Canon has so far said little on the hack but certainly cannot be happy with its potential effect on sales. This is, however, a reality that more corporations are having to confront. In an era where programming labour is relatively cheap and computer connectivity more frequent can artificial, marketing-driven, barriers between technology products, last?


But then a possibly good point ...

Canon has so far said little on the hack but certainly cannot be happy with its potential effect on sales.
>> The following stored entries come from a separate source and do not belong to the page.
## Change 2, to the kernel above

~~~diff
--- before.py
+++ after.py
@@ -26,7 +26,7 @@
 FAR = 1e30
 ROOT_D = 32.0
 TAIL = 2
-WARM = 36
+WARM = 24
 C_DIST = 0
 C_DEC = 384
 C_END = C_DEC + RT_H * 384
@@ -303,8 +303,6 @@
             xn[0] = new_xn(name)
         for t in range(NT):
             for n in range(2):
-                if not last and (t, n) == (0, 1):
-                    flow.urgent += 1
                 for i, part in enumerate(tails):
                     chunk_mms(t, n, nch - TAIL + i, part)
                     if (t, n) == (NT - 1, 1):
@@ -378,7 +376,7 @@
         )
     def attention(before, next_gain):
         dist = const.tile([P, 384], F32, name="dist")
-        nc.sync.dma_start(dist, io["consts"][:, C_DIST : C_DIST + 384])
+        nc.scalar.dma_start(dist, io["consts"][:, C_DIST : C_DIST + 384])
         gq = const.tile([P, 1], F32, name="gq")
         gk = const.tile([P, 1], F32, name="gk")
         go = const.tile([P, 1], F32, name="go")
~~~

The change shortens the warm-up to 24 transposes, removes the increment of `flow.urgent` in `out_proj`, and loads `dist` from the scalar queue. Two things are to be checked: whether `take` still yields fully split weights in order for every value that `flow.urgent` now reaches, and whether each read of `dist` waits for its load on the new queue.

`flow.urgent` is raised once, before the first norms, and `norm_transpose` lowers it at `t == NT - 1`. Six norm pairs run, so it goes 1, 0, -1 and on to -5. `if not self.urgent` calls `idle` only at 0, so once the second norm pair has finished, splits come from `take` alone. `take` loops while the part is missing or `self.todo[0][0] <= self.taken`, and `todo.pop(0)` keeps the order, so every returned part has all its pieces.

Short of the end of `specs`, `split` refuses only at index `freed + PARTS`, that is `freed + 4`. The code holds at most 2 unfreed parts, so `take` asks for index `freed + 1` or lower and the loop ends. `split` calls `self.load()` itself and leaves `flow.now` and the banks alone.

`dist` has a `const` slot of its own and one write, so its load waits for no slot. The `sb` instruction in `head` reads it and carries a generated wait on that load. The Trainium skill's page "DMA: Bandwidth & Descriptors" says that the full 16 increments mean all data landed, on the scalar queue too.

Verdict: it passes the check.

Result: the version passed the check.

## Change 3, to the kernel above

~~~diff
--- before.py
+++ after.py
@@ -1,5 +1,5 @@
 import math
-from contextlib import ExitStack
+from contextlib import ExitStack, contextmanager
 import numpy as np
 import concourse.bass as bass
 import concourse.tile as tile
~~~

That arguement is rediculous. What part of Canon's market that will shell out for that camera will apply this hack? Probably almost none of it, if they can find it or understand it. So that leaves the likes of the slashdot crowd, and that really isn't a big enough group to put a dent into Canon's sales.


... followed by another, contrasting, possibly good point:

What part of the normal music market will learn to download MP3s off the internet? Probably almost none of it, if they can find or understand them. So that leaves the likes of the Slashdot crowd, and that really isn't a big enough group to put a dent into cultural acceptance. Oh wait...


Ha!

Tuesday, June 1, 2004

Ooh, I'm Excited ...

... that I may finally have made a good gadget purchase decision. Casio has already released a firmware update for their Exilim Pro EX-P600 camera I plan to buy. Quick firmware updates for brand-new products usually mean the company means to support a particular model (as opposed to just plopping it down in the market), and I'm happy as a clam.

(Via Photography Blog)

iPodding Your Way Past Social Critique

Gizmodo:
Apple's silhouette iPod ads have been far more pervasive than anyone probably imagined, and now thanks to an anonymous New Yorker (or, more likely, New Yorkers) armed with a Sharpie the posters have become a platform for expressing the various feelings of hate, jealousy, passion, and, yes, poetry, that the tropical-hued advertisements and their white audio sperm inspire. Starting with the same argument levied against the iPod's great uncle, the Walkman, the phrase, "The "i" in iPod stands for isolation," was scribbled on the first ad, replicated down the line with "irrational," "insecure," and other iWords taking the place of "isolation." Deep! Ironically, the people that felt the need to parley an mp3 player into social critique are exactly the people we wear headphones to avoid.


Joel Johnson has been getting cheekier and cheekier, and his gadget-lust site Gizmodo just keeps getting better as a result. If he'd just cut the unnecessary profanity (seen in other posts), all would be good and right in the world.